Education Management Corp., the second-largest U.S. for-profit college chain, used improper recruitment practices to secure more than $11 billion in U.S. student aid partly while being run by former Maine Gov. John McKernan, prosecutors said in a civil lawsuit.
Education Management, 41 percent owned by Goldman Sachs Group Inc. funds, illegally paid recruiters based on the number of students signed up, a violation of rules for colleges that get U.S. student grants and loans, the Justice Department said today in a complaint filed in federal court in Pittsburgh.
Prosecutors spelled out their case against the company for the first time since May, when the Justice Department joined an employee whistle-blower suit. Colleges that receive federal aid are barred from paying recruiters incentives tied to enrollment because it may encourage companies to register unqualified students.
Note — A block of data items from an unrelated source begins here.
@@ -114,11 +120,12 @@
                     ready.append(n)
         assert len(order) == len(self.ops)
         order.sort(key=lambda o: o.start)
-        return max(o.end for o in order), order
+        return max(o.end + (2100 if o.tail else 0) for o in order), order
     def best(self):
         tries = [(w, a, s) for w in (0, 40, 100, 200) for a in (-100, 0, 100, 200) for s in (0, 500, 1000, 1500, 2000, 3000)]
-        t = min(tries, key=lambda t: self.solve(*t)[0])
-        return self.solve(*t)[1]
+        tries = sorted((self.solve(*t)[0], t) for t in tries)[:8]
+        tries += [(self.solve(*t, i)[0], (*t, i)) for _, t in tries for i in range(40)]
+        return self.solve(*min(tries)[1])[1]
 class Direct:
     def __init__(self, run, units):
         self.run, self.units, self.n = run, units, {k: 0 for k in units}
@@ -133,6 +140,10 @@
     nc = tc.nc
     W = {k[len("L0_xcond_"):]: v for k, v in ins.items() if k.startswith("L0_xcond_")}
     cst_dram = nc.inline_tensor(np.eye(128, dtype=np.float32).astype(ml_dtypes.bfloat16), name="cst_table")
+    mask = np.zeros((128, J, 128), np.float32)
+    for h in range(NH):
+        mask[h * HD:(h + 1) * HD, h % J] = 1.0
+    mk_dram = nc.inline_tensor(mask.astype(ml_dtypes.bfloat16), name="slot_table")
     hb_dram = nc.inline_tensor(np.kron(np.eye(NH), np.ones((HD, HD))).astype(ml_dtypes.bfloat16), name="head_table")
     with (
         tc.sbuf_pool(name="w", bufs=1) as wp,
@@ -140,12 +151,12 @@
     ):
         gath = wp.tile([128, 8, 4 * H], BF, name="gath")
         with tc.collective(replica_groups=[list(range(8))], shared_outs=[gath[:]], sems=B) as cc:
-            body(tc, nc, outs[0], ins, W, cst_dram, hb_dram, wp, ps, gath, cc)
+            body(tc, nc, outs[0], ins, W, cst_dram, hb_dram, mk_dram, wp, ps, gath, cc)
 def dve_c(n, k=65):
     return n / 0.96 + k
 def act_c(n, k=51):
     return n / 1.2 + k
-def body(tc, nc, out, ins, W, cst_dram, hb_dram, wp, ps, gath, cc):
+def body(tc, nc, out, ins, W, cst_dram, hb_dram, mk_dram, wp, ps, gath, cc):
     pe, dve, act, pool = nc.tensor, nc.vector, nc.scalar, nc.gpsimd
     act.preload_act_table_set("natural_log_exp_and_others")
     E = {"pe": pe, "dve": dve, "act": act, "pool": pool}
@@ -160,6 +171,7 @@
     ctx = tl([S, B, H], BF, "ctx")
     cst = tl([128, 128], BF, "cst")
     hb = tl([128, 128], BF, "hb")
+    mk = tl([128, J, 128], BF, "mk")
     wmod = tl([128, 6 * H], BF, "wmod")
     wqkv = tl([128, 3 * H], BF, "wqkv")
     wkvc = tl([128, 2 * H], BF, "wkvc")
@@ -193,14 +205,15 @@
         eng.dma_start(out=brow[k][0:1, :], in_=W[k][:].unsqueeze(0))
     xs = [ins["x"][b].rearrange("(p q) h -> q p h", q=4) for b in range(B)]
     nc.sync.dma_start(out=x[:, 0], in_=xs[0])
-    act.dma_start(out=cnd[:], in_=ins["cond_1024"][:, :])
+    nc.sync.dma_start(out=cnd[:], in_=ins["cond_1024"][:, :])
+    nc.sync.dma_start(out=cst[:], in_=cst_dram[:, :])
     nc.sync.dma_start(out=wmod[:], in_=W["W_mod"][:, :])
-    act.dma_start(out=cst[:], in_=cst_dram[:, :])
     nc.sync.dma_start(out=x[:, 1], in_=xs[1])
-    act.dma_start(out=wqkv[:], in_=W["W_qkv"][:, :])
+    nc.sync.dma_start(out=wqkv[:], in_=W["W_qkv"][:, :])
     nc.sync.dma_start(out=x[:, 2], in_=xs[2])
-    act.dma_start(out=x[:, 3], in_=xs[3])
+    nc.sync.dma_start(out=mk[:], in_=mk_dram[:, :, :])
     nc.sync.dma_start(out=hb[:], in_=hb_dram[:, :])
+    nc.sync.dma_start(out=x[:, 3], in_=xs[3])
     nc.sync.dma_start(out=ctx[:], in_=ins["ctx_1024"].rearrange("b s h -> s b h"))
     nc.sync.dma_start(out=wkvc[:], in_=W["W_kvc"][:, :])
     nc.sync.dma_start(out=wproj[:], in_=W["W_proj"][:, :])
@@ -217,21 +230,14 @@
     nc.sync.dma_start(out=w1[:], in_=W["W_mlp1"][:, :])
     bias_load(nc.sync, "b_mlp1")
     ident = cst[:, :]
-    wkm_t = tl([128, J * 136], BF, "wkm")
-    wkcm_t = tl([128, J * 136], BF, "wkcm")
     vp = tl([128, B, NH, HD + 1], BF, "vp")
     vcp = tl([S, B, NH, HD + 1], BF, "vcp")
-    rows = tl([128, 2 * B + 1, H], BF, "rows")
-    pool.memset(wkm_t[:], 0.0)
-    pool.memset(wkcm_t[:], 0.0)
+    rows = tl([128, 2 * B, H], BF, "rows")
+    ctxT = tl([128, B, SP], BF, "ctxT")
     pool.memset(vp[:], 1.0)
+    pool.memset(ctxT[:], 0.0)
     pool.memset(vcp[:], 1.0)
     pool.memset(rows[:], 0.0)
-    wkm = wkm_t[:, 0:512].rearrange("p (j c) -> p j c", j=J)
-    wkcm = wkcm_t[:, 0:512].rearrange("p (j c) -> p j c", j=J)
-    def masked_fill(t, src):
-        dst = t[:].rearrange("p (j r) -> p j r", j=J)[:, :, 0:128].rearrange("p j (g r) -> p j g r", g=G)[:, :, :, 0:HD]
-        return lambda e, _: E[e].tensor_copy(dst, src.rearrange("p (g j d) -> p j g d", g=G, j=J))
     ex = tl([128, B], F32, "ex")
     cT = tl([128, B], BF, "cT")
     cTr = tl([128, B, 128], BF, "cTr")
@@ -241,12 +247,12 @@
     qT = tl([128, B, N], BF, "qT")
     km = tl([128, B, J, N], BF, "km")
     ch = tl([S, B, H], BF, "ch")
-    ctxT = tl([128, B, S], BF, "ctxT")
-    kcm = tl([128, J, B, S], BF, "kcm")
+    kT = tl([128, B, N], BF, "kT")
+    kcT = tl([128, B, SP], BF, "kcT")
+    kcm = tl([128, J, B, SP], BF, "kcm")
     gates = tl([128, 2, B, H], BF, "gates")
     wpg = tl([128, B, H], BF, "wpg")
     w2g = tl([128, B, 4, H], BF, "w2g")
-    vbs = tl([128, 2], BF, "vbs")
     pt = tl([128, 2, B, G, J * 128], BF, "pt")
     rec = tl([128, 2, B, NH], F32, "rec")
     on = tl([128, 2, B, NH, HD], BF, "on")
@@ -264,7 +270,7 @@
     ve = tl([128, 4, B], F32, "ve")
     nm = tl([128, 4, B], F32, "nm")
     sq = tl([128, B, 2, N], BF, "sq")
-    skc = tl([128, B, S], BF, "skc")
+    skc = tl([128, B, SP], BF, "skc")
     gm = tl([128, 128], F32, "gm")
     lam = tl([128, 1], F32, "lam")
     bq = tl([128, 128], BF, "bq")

The government claimed Education Management enrolled students who appeared to be under the influence of drugs.
Education Management “fraudulently induced” the Education Department to make the company eligible for more than $11 billion in federal grants and loans since 2003, according to the complaint. “Each and every one of the claims it submitted or caused a student to submit violated” the U.S. False Claims Act, the government said.
McKernan, the chairman of the board, was CEO of the company from Sept. 2003 until 2007. He first joined the company in 1999 as vice chairman and a member of the board, according to the company.
McKernan, 62, was the governor of Maine from 1987 until 1995 and was one of the state’s congressmen from 1983 to 1987. He is the husband of U.S. Sen. Olympia Snowe, R-Maine, and remains an active part of Republican politics in Maine.
McKernan is not named individually as a defendant in the lawsuit.
In a statement sent out in May on behalf of McKernan, who is chairman of the board of directors at Education Management Corp., the company said the lawsuit was “unwarranted and without merit.”
The industry has been under scrutiny by Congress, state lawmakers and attorneys general who are investigating sales practices and students’ debt loads. Illinois, Florida, California and Indiana have also intervened in the case, and filed today’s suit along with the Justice Department.
Education Management, based in Pittsburgh, denied violating government rules.
“The pursuit of this legal action by the federal government and a handful of states is flat-out wrong,” Bonnie Campbell, a former Iowa attorney general who is advising Education Management, said in an emailed statement. The company’s compensation plan “followed the law in both its design and implementation,” she said.
Charles Miller, a spokesman for the Justice Department, declined to comment.
Lynntoya Washington, a former assistant director of admissions for Education Management, filed her whistle-blower complaint under seal in 2007. Michael Mahoney, director of training for the company’s online division and a former car salesman, joined her.
Whistle-blower lawsuits let private citizens file complaints that may be joined by the government.
The citizens collect a share of any recovery.
Education Management fell $2.18, or 11 percent, to $17.21 at 4 p.m. New York time in Nasdaq Stock Market trading. The shares have dropped 4.9 percent this year.
The company, which enrolls almost 140,000 students, operates the Art Institute chain, Argosy University, Brown Mackie College and South University. The company reported $2.89 billion in revenue in the year that ended June 30.
Echoing the whistle-blower complaint, the Justice Department and four states said recruiters worked in a “boiler-room” atmosphere where metrics other than enrollment weren’t considered in compensation and top salespeople received trips to Las Vegas and the Mexican resorts of Puerto Vallarta and Cancun.
Education Management instructed recruiters to enroll students “regardless of their qualification,” according to the complaint. Some were unable to write coherently or appeared to be under the influence of drugs, while others who registered for online courses didn’t have computers, prosecutors said.
The Education Department in July moved to make all incentive compensation for college recruiters illegal, removing 12 types of exemptions or “safe harbors” that were put into place under President George W. Bush. The exceptions allowed the practice when recruiters weren’t paid solely on the basis of enrollments.
Education Management’s pay plan for recruiters in July of 2003 was designed to comply with these “safe harbors,” said Campbell, the company adviser.
At least 27 whistle-blower cases have been filed against for-profit colleges under the U.S. False Claims Act since the 1990s, primarily alleging violations of federal incentive-compensation rules, according to a December 2009 article by law firm Gibson, Dunn & Crutcher LLP, which defends companies against such complaints.
In all but one case, the Justice Department declined to intervene, according to the article. In that case, prosecutors joined the suit to address a different issue.
In 2009, Apollo Group Inc., operator of the University of Phoenix and the nation’s largest chain of for-profit colleges, agreed to pay $78.5 million to settle a whistle-blower lawsuit also alleging that the company tied employee compensation to enrollment. The government didn’t join that case.
Phoenix-based Apollo admitted no wrongdoing.